Austin walked over and stuck out his hand. “It’s good to see you again, too, Dax.”

Dax shifted from one foot to the other. He glanced at Walker, who glared at him from across the room. At last, Dax accepted Austin’s hand and shook it. “Thanks, Austin.”

Aurora let him go, and the three of them migrated over to sit down on the couch. Star joined them. Walker led Marla away to their room. Just before she turned into the hall, Marla heard Aurora and Star talking about Kaiser Cunningham. Star related in detail everything that happened since their mother raised the alarm.

On the other side of the living room, Dax and Austin sat near each other in uneasy silence. Then Austin's voice drifted to Marla's ear, “Is that your car out front? Are you working on it?”

“I've been working on it for over a year, but I can't get it to run.” Dax sighed. “I guess Walker is right and I should scrap it.”

“What's wrong with it?” Austin asked.

“I keep getting condensation under the distributor cap,” Dax complained. “It’s all these cold, wet mornings we’ve been having. I can’t get the blasted thing to start.”

“I had that problem,” Austin told him. “I replaced it with a special fitted distributor cap. That solved the problem for good.”

“I tried that,” Dax replied. “I spent nearly $800 dollars on a new, special custom distributor cap, but it still won’t start.”

“Maybe there’s some other problem,” Austin suggested.

“I’ve checked everything,” Dax exclaimed. “I can’t figure out what it would be.”

“Maybe I could take a look.” Austin laughed. “There’s not a jalopy on this side of the Mississippi that’s ever been able to beat me.”

“Geez, would you?” Dax asked. “I’m tearing my hair out over this.”

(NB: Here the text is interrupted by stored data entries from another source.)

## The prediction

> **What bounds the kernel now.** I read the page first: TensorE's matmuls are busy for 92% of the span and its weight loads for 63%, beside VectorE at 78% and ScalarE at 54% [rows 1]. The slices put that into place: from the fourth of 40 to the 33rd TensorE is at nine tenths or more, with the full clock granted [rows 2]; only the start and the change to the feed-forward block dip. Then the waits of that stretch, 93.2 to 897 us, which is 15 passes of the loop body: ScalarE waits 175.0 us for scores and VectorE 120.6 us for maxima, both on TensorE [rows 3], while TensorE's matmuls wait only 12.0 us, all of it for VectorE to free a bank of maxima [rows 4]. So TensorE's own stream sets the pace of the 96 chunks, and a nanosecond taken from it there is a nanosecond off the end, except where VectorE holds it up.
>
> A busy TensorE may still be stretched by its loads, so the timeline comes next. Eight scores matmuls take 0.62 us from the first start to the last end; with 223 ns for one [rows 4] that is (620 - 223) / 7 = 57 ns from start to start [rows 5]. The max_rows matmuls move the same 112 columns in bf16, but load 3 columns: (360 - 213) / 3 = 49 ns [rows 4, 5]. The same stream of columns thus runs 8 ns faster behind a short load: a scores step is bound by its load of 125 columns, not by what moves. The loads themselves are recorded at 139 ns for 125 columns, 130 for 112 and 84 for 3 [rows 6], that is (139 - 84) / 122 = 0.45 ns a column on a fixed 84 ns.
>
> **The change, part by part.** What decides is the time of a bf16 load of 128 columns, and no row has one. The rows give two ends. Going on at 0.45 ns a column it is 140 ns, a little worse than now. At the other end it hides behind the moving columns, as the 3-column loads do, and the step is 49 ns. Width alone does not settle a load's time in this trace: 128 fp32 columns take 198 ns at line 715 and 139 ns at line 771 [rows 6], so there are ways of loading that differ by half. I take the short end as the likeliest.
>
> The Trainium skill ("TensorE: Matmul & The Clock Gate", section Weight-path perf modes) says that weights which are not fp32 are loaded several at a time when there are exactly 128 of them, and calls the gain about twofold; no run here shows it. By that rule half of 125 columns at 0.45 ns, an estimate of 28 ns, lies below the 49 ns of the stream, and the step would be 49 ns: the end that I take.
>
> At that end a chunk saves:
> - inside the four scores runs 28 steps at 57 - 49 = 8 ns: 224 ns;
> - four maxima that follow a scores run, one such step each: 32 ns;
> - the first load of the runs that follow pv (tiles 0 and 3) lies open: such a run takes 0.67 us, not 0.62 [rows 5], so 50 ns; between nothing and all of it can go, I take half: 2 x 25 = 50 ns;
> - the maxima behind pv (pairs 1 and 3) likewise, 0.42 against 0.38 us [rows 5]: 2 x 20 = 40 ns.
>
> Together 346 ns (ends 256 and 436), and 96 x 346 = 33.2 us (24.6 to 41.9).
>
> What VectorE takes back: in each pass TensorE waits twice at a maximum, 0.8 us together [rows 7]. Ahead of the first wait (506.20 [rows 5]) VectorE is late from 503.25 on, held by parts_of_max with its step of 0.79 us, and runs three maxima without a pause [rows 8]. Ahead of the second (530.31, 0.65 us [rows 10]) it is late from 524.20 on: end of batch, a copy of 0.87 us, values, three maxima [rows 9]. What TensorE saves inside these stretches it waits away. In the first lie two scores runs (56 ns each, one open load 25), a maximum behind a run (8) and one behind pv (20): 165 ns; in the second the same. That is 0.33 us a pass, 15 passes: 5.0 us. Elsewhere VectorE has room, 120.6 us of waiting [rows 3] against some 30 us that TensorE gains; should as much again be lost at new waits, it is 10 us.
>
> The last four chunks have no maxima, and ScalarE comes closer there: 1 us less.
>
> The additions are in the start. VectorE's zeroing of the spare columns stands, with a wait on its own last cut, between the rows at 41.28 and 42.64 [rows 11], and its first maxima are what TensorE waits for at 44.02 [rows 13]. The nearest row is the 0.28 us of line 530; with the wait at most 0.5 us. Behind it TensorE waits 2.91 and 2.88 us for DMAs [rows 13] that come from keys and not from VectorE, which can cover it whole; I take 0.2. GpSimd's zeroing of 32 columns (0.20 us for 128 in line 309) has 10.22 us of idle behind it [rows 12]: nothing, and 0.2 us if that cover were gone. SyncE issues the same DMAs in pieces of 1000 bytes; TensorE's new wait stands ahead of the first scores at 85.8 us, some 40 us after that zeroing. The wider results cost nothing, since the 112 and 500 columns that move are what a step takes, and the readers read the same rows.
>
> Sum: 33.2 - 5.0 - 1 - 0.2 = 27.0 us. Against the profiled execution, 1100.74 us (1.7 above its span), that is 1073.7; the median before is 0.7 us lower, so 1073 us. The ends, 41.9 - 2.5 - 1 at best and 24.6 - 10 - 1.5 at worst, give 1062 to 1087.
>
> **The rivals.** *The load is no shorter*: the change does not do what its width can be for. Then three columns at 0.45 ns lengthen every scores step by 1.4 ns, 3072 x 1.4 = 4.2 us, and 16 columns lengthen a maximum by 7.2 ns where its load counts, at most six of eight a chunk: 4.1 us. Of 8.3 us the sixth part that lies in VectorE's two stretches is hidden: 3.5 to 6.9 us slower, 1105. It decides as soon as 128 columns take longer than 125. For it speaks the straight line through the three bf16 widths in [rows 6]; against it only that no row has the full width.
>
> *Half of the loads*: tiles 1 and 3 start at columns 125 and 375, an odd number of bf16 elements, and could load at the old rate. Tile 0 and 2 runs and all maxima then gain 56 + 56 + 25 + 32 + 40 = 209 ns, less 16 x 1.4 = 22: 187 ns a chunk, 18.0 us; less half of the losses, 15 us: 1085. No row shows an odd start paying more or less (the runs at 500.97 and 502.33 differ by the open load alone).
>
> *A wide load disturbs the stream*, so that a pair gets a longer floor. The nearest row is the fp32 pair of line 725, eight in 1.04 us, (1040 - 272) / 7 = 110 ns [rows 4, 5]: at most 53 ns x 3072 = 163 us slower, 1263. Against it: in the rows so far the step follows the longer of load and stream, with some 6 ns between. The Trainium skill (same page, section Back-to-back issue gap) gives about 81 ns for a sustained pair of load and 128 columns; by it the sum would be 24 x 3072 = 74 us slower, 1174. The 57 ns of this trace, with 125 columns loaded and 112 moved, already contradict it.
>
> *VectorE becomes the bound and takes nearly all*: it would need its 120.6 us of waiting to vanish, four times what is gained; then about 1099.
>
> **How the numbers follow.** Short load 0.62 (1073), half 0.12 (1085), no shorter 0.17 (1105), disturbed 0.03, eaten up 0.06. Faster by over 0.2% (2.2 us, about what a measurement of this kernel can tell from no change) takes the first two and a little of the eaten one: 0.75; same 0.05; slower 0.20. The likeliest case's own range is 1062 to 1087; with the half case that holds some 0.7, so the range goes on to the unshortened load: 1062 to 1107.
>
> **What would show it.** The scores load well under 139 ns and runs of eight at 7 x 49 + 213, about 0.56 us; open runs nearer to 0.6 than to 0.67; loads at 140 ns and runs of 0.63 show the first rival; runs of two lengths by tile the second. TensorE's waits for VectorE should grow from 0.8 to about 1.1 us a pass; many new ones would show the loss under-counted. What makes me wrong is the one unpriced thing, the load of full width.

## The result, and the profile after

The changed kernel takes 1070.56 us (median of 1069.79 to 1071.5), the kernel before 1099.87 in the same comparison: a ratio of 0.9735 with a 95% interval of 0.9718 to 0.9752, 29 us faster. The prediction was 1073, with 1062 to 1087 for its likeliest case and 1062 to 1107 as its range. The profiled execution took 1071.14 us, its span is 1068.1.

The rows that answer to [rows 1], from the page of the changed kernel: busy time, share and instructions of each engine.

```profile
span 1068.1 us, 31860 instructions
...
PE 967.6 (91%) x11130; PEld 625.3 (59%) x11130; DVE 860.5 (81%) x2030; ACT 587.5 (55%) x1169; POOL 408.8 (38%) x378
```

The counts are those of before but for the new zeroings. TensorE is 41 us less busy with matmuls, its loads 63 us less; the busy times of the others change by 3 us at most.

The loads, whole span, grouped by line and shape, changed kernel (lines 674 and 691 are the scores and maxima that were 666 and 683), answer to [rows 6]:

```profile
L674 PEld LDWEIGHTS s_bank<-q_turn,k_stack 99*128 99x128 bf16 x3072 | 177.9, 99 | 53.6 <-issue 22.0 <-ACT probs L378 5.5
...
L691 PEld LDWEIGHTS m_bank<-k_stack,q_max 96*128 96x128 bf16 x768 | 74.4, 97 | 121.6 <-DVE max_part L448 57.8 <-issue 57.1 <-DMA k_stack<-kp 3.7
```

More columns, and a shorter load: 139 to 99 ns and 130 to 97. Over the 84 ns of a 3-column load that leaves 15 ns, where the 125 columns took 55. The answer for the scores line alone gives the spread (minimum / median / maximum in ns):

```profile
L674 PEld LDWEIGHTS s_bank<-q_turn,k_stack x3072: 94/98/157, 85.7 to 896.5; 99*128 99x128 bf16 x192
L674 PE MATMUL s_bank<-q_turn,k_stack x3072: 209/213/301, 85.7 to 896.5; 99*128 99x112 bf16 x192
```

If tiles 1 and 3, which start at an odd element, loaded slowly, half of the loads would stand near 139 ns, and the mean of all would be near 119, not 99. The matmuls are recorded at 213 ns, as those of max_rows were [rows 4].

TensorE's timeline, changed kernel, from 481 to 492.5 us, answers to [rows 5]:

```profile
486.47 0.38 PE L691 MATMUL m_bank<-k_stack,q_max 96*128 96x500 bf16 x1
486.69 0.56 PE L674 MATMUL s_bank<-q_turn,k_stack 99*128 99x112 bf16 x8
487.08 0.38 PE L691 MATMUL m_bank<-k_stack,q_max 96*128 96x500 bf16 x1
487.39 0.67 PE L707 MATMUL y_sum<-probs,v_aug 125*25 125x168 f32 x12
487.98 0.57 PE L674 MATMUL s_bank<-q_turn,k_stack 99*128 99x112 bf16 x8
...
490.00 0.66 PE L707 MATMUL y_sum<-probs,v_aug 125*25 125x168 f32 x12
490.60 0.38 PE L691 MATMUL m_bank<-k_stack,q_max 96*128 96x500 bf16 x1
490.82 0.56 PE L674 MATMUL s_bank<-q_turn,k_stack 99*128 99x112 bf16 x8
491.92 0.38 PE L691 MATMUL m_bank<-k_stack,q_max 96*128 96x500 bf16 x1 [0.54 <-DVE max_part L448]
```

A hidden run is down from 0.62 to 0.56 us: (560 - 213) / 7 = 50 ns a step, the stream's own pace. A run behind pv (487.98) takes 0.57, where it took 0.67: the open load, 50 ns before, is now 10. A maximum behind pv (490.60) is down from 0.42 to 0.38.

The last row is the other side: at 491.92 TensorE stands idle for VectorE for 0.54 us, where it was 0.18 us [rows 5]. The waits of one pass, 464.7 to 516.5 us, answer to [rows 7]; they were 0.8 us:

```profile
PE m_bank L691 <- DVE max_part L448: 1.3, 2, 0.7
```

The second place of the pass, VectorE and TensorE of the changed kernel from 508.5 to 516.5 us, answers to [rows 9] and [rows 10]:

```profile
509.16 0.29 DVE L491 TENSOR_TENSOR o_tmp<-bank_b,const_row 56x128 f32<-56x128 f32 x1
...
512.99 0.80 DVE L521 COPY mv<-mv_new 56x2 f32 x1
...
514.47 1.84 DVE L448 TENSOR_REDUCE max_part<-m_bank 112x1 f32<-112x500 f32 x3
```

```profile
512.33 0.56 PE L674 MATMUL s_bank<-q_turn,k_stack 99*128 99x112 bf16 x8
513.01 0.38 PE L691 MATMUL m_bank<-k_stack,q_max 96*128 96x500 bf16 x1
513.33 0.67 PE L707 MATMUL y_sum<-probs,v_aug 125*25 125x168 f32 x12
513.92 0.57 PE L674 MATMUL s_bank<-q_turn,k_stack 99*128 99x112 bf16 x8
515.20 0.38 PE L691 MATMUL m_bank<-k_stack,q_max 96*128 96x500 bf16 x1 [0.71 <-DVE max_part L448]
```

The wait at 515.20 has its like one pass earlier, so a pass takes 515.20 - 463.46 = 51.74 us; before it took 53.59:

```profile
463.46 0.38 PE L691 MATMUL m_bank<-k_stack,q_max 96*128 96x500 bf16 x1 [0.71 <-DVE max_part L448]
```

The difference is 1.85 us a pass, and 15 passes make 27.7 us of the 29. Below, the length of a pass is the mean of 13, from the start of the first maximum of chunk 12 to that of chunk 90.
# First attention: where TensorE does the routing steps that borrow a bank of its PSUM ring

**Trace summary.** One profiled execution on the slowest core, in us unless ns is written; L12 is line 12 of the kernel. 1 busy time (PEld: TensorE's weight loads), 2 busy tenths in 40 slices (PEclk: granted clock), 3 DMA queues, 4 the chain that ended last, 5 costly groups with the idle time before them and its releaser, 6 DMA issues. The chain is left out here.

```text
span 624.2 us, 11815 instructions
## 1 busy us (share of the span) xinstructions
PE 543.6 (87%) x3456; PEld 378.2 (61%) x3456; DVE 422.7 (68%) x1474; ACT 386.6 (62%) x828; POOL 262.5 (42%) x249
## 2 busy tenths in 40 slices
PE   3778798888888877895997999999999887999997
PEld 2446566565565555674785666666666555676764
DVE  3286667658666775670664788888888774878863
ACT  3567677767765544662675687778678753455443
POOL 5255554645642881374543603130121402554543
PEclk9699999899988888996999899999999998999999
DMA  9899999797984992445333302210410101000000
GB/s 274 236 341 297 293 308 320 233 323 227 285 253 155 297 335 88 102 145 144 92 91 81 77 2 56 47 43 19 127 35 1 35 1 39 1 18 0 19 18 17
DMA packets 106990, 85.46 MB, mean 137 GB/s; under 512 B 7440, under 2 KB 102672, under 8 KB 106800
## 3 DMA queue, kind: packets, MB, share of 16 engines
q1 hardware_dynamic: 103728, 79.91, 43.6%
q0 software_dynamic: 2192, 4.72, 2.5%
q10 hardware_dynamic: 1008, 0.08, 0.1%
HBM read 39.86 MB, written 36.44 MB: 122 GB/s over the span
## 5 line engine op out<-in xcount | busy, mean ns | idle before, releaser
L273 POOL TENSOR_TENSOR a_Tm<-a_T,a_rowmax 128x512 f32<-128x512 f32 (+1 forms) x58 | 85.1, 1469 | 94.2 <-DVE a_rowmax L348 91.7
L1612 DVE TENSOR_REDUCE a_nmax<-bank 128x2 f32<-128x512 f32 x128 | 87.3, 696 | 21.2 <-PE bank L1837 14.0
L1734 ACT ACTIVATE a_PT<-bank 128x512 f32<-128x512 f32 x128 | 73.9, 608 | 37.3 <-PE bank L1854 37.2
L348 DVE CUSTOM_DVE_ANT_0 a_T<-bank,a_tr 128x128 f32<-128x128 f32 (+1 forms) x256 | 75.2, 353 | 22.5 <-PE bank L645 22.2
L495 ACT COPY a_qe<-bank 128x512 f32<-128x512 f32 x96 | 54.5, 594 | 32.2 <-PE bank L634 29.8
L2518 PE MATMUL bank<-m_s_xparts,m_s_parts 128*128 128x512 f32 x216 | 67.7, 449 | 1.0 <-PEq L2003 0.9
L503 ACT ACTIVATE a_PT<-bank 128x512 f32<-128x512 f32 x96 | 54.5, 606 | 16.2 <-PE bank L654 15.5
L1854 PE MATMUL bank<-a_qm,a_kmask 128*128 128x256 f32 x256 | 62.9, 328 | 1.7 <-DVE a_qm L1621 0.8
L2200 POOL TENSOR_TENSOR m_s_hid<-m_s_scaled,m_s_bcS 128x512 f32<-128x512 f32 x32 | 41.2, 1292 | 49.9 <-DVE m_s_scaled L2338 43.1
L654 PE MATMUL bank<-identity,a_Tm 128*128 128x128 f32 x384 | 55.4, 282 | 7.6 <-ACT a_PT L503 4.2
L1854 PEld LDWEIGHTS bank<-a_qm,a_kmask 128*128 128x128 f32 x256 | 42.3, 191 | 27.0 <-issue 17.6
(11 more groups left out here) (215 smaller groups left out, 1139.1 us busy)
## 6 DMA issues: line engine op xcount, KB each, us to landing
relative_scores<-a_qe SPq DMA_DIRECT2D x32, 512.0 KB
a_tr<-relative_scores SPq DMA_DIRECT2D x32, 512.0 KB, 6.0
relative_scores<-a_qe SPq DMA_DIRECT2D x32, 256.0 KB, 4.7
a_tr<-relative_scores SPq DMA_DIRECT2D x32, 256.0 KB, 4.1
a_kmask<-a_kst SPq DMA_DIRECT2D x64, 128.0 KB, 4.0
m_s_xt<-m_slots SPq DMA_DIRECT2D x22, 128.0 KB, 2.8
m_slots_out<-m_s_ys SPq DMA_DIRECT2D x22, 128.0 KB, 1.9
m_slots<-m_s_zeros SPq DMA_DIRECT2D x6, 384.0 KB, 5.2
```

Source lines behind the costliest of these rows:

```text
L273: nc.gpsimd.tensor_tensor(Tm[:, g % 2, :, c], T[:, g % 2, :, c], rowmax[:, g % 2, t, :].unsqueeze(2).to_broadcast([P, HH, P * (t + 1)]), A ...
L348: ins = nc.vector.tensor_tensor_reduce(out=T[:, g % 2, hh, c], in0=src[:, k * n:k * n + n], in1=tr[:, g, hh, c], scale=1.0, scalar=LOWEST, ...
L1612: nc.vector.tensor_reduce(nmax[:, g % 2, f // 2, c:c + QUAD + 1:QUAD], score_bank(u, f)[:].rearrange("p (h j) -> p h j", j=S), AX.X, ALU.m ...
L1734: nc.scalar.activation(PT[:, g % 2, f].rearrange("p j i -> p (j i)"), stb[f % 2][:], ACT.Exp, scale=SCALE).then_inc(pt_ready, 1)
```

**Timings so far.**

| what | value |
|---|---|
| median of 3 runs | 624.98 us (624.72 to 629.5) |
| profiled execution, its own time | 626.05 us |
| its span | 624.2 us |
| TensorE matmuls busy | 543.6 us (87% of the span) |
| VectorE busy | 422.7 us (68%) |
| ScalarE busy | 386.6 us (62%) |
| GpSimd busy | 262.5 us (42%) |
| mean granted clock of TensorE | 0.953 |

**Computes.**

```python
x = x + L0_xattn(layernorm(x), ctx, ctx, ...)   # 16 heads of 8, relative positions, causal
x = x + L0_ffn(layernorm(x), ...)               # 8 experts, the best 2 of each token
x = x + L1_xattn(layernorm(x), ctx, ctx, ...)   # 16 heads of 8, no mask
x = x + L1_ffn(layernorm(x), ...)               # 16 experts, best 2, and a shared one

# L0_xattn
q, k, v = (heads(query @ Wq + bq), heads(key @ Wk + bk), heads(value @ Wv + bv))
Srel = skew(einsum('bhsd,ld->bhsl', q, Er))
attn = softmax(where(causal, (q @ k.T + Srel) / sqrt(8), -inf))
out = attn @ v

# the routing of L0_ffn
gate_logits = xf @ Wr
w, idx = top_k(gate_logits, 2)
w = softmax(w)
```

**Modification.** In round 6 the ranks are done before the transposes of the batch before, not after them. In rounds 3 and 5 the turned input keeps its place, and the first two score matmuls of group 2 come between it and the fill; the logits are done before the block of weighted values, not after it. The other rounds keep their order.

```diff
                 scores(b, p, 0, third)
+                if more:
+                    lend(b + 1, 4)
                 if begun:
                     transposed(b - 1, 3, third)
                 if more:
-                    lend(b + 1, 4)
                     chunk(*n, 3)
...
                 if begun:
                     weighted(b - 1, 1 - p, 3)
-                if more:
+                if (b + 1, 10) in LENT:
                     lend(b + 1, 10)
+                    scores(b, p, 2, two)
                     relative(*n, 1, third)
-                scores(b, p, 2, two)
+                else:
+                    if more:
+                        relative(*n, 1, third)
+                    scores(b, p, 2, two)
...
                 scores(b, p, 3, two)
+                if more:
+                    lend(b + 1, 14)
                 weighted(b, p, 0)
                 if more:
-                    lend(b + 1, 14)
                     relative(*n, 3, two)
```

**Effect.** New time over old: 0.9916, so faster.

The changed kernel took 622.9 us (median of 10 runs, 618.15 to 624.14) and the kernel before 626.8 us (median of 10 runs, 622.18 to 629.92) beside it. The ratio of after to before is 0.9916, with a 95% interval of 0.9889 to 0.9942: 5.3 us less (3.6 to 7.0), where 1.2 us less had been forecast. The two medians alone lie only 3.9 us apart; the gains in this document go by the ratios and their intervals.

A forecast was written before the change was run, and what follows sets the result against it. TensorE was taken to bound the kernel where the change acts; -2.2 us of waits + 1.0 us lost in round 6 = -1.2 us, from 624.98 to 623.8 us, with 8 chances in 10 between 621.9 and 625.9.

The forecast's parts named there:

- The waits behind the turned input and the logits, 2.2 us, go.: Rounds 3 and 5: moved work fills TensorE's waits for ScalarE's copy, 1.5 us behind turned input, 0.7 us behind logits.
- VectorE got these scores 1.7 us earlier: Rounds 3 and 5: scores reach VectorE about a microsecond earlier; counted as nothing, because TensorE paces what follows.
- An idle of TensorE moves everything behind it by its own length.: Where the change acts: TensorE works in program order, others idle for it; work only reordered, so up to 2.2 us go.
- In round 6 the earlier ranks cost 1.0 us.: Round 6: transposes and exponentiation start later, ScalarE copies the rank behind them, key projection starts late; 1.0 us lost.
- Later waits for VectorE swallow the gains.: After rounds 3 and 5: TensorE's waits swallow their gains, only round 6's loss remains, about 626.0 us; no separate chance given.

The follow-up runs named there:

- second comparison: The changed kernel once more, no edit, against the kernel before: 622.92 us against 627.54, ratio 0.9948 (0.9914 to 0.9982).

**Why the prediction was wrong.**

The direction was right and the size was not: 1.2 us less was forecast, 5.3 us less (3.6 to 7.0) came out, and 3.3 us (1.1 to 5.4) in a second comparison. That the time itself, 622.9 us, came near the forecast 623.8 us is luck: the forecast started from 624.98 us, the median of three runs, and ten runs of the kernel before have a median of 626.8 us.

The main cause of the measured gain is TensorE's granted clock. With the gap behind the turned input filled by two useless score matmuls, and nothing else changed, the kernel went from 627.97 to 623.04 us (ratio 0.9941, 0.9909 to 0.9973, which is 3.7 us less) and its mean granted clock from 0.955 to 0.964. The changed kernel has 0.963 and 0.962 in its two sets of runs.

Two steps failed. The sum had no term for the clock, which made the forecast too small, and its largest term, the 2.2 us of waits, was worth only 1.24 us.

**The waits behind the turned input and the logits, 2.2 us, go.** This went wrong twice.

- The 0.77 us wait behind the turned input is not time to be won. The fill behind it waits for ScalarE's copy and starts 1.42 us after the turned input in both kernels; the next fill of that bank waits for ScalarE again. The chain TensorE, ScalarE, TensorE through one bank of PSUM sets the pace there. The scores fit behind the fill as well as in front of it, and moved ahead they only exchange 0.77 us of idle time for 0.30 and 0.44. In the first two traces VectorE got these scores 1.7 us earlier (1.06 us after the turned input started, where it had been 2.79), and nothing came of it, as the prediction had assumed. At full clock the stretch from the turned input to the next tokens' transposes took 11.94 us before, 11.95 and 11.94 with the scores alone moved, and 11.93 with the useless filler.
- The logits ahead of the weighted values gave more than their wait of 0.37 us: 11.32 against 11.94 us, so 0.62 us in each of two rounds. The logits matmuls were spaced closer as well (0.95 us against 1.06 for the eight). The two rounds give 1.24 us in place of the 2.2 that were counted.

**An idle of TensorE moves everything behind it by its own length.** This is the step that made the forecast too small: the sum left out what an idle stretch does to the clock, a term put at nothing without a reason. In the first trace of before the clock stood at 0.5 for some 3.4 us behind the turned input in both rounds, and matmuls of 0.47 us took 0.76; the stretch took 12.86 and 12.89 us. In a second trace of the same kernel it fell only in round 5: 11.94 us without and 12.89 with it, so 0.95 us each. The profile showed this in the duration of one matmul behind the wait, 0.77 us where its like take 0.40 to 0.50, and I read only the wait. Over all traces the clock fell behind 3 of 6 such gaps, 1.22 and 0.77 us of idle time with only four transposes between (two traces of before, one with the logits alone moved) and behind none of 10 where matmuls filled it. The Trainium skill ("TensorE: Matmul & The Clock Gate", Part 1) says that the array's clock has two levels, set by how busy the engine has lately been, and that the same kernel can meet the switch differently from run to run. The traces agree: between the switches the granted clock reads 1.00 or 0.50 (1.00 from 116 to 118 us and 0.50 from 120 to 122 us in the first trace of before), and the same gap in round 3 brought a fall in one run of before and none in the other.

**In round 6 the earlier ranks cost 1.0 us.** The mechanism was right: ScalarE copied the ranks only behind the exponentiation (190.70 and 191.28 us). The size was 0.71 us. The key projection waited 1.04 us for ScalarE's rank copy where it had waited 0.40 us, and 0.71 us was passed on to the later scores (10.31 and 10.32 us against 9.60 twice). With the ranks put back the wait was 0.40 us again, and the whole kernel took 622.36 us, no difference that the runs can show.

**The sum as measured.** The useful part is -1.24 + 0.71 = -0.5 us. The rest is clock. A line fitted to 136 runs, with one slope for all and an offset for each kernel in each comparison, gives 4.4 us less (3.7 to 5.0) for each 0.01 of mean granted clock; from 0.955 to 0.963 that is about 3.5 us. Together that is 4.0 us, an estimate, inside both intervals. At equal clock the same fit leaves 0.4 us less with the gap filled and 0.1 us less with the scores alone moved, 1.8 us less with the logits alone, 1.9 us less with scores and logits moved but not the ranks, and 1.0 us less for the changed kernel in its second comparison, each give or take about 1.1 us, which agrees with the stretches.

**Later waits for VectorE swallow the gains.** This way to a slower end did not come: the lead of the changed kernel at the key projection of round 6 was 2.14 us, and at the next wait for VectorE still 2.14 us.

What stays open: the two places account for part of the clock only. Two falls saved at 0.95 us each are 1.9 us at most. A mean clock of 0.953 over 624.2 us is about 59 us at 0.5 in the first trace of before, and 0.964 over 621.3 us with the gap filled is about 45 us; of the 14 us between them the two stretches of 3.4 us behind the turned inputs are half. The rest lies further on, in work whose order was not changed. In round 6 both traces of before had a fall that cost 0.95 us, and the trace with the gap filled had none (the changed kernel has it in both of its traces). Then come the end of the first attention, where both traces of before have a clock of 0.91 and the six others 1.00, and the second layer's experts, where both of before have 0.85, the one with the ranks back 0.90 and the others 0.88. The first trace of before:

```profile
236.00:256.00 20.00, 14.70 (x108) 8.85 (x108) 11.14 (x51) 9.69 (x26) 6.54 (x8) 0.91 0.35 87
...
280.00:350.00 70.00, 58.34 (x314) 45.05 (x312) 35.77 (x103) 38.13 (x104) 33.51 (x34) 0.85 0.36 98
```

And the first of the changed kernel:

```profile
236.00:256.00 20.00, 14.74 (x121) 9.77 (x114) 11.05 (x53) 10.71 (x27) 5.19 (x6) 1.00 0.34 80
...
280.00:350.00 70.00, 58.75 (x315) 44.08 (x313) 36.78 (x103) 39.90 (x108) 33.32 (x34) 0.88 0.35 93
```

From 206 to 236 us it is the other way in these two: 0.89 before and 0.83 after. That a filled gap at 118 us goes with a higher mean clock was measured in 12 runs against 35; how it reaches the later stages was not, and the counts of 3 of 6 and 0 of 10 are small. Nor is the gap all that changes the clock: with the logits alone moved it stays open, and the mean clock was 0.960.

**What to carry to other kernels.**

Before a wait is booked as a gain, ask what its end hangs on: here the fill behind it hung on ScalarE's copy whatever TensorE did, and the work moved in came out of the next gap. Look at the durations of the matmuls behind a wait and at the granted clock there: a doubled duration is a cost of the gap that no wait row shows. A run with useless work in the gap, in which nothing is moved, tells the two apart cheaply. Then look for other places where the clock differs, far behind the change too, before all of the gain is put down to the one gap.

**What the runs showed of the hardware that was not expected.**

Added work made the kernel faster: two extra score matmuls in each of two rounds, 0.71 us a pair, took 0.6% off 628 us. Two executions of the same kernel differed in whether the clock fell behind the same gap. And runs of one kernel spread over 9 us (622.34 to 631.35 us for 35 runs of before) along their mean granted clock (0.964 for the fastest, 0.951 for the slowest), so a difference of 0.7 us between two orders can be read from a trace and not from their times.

“I’d be glad to,” Austin returned. “I like working on cars. Don’t you have any other vehicle to drive?”

“Sure, I’ve got a dozen others I can use if I want to go somewhere. It’s the challenge of solving the puzzle that I like. I get hold of a problem and I don’t let go until I solve it.”

“I’m exactly the same way. What say we take a look after lunch?”

Walker escorted Marla the last few steps down the hall. Before he ushered her into Aurora’s bedroom—their bedroom—she caught him listening to Dax and Austin talking. A hint of a smile played around his lips.

He closed the door behind them and sat down next to her on the bed. “So, that’s it. That’s the beginning of the end.”

Marla sighed. “It’s thanks to you this is even possible. Without you, Austin wouldn’t have come. Without you, Dax wouldn’t have spoken to Austin at all. He might even have made more trouble. You made sure that didn’t happen, and you made sure you could leave the room without fear of one of them blowing up.”

“Brody and I have worked long and hard to make this happen. I won’t let my kid brother ruin it for everyone.” He put his arms around her. “I just want to know if you’re okay with this.”

She snuggled into his arms. “I’m more than okay. I’m perfect. I couldn’t ask for anything more.”

He kissed her. “I dreamed of this moment. This is the answer to all my prayers.”

“I never believed this was possible,” she murmured. “I would have lived my life differently if I thought this was possible.”

“Now you know. You can start doing it now.”

“I can't wait,” she exclaimed. “I can't wait for it all to happen for us.”

“Me, either.”

She sank into his kiss, and they fell back on the bed. His mighty arms surrounded her with contentment and peace. His arms extended to all Cunningham Homestead and the whole world. Bruins’ Peak was their world—it was all the world that counted.